It’s as if I’ve been running up a hill, or maybe running away from something or someone. Maybe I’m running away from myself. Maybe I’m running to myself. All I know is that something has triggered my fight or flight response and my heart and mind are RACING. My legs are twitching. My eyes are wide open. I have awareness of every fact of every day of every week. Maybe I have been dreaming about doing a wonderful life adventure. Maybe it really happened. Maybe it has yet to come.

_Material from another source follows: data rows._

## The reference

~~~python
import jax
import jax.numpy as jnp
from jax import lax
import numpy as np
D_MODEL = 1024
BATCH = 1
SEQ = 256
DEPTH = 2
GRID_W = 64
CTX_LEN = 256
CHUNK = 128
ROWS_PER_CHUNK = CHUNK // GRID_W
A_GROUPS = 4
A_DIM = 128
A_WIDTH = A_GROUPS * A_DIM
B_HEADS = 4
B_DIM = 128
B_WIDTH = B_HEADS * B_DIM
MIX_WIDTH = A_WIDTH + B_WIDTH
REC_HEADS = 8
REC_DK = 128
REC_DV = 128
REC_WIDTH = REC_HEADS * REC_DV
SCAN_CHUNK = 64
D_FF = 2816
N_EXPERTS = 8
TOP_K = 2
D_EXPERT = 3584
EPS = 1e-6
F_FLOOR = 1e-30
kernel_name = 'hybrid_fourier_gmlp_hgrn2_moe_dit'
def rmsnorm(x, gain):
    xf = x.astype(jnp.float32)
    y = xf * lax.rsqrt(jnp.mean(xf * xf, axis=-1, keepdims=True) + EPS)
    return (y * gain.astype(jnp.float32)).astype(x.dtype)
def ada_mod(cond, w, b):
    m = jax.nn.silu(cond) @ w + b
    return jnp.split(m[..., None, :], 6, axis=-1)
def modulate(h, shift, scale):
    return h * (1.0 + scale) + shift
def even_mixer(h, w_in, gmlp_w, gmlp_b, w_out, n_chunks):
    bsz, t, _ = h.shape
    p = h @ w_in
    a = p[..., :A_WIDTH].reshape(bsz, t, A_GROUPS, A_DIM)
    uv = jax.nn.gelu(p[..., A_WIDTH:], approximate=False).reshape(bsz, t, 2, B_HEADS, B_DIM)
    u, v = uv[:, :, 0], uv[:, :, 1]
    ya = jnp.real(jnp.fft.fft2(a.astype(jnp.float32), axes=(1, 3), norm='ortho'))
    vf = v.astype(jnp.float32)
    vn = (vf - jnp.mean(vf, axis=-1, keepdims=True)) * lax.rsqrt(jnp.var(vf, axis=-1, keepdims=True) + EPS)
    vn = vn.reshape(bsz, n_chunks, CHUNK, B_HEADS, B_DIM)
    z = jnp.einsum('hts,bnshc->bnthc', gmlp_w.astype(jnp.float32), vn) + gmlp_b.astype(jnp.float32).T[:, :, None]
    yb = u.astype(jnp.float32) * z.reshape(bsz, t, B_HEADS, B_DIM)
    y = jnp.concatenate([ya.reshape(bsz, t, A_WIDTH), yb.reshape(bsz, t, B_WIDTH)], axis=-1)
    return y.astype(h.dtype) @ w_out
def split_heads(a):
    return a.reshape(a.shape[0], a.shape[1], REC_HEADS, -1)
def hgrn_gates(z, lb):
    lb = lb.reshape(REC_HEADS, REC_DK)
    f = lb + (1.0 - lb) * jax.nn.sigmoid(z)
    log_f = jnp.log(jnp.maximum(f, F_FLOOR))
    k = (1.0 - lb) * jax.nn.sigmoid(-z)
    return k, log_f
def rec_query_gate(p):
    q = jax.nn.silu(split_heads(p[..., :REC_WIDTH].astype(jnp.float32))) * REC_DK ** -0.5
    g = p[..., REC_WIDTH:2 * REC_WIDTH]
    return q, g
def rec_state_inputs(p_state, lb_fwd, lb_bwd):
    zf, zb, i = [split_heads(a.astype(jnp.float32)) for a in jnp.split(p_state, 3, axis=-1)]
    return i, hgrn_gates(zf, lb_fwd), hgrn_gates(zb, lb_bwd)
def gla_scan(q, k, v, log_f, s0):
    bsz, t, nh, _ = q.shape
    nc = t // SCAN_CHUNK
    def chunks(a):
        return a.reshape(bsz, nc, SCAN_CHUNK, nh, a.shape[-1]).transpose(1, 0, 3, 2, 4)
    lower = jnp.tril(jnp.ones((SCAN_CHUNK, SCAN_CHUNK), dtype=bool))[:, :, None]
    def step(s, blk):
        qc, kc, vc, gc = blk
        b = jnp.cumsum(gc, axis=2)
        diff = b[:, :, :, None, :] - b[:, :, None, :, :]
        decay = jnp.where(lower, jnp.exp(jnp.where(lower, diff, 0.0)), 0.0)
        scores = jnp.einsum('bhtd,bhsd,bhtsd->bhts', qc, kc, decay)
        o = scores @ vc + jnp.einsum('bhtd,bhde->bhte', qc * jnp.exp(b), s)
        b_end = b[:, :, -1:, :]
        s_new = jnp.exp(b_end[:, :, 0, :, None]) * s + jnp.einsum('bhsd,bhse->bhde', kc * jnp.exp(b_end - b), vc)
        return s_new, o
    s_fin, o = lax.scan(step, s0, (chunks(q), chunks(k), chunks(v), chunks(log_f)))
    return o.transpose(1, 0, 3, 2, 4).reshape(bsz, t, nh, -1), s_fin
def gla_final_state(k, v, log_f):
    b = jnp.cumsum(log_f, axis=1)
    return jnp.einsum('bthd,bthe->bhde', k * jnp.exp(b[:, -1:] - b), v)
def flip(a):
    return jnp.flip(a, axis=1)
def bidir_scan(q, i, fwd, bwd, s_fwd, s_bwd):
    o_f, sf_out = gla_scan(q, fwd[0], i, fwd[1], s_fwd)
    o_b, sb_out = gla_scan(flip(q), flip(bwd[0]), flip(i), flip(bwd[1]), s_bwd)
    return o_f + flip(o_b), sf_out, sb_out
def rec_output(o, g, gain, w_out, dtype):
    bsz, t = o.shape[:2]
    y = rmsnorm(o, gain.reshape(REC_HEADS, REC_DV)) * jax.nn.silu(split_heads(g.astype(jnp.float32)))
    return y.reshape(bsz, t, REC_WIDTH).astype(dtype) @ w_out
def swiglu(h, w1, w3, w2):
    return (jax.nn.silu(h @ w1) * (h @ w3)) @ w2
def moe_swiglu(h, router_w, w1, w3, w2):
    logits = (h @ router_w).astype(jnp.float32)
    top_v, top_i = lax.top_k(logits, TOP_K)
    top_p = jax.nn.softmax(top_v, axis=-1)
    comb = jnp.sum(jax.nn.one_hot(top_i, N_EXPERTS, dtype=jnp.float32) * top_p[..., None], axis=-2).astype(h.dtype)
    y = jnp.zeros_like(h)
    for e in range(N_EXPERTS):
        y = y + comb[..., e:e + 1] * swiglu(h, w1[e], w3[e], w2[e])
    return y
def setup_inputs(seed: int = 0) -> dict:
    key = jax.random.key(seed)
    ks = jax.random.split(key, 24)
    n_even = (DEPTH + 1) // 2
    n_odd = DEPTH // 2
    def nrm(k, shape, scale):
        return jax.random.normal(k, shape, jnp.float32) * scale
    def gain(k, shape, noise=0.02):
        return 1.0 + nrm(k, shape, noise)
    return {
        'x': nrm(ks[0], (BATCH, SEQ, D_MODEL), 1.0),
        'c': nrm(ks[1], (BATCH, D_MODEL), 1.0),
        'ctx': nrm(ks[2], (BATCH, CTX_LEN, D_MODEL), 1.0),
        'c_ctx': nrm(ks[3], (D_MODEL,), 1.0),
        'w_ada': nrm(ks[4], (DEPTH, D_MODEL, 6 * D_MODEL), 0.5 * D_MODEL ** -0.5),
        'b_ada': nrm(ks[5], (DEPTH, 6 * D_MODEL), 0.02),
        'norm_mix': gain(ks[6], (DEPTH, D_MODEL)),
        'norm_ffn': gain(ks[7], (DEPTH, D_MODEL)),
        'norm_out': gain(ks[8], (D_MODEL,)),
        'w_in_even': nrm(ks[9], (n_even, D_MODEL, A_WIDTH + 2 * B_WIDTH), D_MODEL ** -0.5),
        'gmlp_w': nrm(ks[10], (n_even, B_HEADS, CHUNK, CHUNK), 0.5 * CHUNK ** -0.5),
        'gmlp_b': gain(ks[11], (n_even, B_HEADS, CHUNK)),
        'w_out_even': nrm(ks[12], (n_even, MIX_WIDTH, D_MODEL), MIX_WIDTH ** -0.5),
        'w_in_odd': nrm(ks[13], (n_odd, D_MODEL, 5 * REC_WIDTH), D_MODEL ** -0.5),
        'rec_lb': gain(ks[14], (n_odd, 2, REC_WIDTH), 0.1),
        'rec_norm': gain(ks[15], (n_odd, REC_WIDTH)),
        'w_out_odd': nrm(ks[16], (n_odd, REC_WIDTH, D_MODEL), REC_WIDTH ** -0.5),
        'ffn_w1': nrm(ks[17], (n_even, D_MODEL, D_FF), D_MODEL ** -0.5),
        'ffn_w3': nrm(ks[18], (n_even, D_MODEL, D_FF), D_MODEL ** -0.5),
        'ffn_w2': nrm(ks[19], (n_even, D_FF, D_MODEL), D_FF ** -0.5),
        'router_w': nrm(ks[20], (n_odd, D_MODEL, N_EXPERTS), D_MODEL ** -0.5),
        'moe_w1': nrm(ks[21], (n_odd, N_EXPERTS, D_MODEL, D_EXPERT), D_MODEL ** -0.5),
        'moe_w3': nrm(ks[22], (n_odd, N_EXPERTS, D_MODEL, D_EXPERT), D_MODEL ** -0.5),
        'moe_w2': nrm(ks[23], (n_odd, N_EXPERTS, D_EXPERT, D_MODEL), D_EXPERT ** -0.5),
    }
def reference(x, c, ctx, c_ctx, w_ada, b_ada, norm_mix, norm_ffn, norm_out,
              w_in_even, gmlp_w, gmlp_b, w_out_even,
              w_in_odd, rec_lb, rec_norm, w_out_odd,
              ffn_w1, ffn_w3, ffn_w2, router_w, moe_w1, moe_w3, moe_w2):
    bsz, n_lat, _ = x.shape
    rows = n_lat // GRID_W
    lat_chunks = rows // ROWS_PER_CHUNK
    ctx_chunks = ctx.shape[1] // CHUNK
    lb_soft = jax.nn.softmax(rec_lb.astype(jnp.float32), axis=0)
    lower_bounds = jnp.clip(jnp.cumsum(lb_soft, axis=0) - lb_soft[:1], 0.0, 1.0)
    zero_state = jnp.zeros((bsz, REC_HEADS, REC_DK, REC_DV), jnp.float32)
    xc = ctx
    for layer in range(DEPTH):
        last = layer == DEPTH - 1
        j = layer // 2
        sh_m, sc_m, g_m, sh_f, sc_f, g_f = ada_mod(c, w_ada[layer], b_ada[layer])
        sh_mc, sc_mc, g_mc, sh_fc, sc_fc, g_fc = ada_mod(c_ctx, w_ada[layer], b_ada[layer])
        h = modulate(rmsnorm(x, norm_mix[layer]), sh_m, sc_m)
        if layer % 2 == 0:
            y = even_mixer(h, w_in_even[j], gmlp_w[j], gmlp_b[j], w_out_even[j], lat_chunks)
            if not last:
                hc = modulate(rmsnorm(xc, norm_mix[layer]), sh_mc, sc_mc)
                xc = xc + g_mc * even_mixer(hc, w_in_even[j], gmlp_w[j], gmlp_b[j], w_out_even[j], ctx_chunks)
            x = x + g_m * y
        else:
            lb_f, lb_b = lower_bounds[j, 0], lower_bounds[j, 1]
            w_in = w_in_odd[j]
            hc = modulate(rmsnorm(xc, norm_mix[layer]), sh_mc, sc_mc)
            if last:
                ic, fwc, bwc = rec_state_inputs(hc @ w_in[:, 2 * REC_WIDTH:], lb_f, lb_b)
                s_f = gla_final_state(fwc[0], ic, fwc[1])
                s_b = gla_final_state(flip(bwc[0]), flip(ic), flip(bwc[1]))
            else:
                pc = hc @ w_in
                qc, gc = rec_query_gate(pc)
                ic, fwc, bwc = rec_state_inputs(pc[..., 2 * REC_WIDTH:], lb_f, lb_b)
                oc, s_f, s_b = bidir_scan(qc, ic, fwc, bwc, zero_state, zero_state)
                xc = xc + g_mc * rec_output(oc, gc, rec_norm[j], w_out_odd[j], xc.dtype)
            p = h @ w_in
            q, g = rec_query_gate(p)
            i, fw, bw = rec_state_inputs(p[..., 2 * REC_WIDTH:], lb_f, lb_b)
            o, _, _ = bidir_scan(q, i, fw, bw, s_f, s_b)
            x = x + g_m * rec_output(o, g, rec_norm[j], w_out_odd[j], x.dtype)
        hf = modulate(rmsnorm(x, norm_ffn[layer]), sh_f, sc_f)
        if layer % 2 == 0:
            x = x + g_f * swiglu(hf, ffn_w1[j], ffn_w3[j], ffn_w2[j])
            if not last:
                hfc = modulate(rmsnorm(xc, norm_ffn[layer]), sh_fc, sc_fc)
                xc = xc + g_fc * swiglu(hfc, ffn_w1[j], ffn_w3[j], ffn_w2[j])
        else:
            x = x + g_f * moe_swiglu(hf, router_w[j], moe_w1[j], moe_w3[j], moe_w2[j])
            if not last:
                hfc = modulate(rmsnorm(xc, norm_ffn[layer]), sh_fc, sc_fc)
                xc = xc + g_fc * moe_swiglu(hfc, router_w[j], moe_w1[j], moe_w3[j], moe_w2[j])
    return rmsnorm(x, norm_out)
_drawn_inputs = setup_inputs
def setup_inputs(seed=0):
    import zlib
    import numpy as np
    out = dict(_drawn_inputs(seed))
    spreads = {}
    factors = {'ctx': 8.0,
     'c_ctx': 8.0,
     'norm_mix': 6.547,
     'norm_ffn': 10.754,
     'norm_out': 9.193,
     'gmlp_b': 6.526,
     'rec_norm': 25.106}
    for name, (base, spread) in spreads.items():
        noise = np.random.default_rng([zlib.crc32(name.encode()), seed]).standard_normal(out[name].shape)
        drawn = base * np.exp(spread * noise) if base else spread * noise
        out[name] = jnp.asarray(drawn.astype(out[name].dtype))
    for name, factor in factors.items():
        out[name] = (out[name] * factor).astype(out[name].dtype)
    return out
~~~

If I have the time and the space, I am most adept in the morning at freeing my mind and breathing into my stomach in a meditative exercise. If I don’t have the time or if someone has tiptoed into bed in the middle of the night and is now kicking my back, or whining, or meowing, the spell has been broken. I get up and start my day. I wish I could tell you that this is a rare occurrence, but it happens quite a bit lately. It happens a lot during stressful weeks, and it even happens during nothing weeks because the opportunity is always ignited for a fight or flight response to be on deck. The opportunity to be needed.
It’s an adventure when you’re a super sensitive soul with loss of control fears, a dislike of loud noises, and you experience life transitions as little earthquakes. Even though life IS a transition, or a series of them. It’s not just earthquakes – it’s waves. Some of them are easy laps. Some of them knock you down and tear you underwater, with no access to air. And some of them knock you down, but almost joyfully, and then they set you right again – right where you were already standing..
My anxiety comes from three places, that I know about. It’s not just the toxic buildup of sadness, anger and loss that is not properly processed. It’s not just the PTSD of seeing my father fall on the ground, and never wake up. Never come home. It’s the fact that all of that had happened to a little girl who already had a sensitive temperament. It’s the fact that I was born to hear things loudly, see things brightly, and sure as hell smell and taste things strongly. Oh yeah. And there’s the feelings.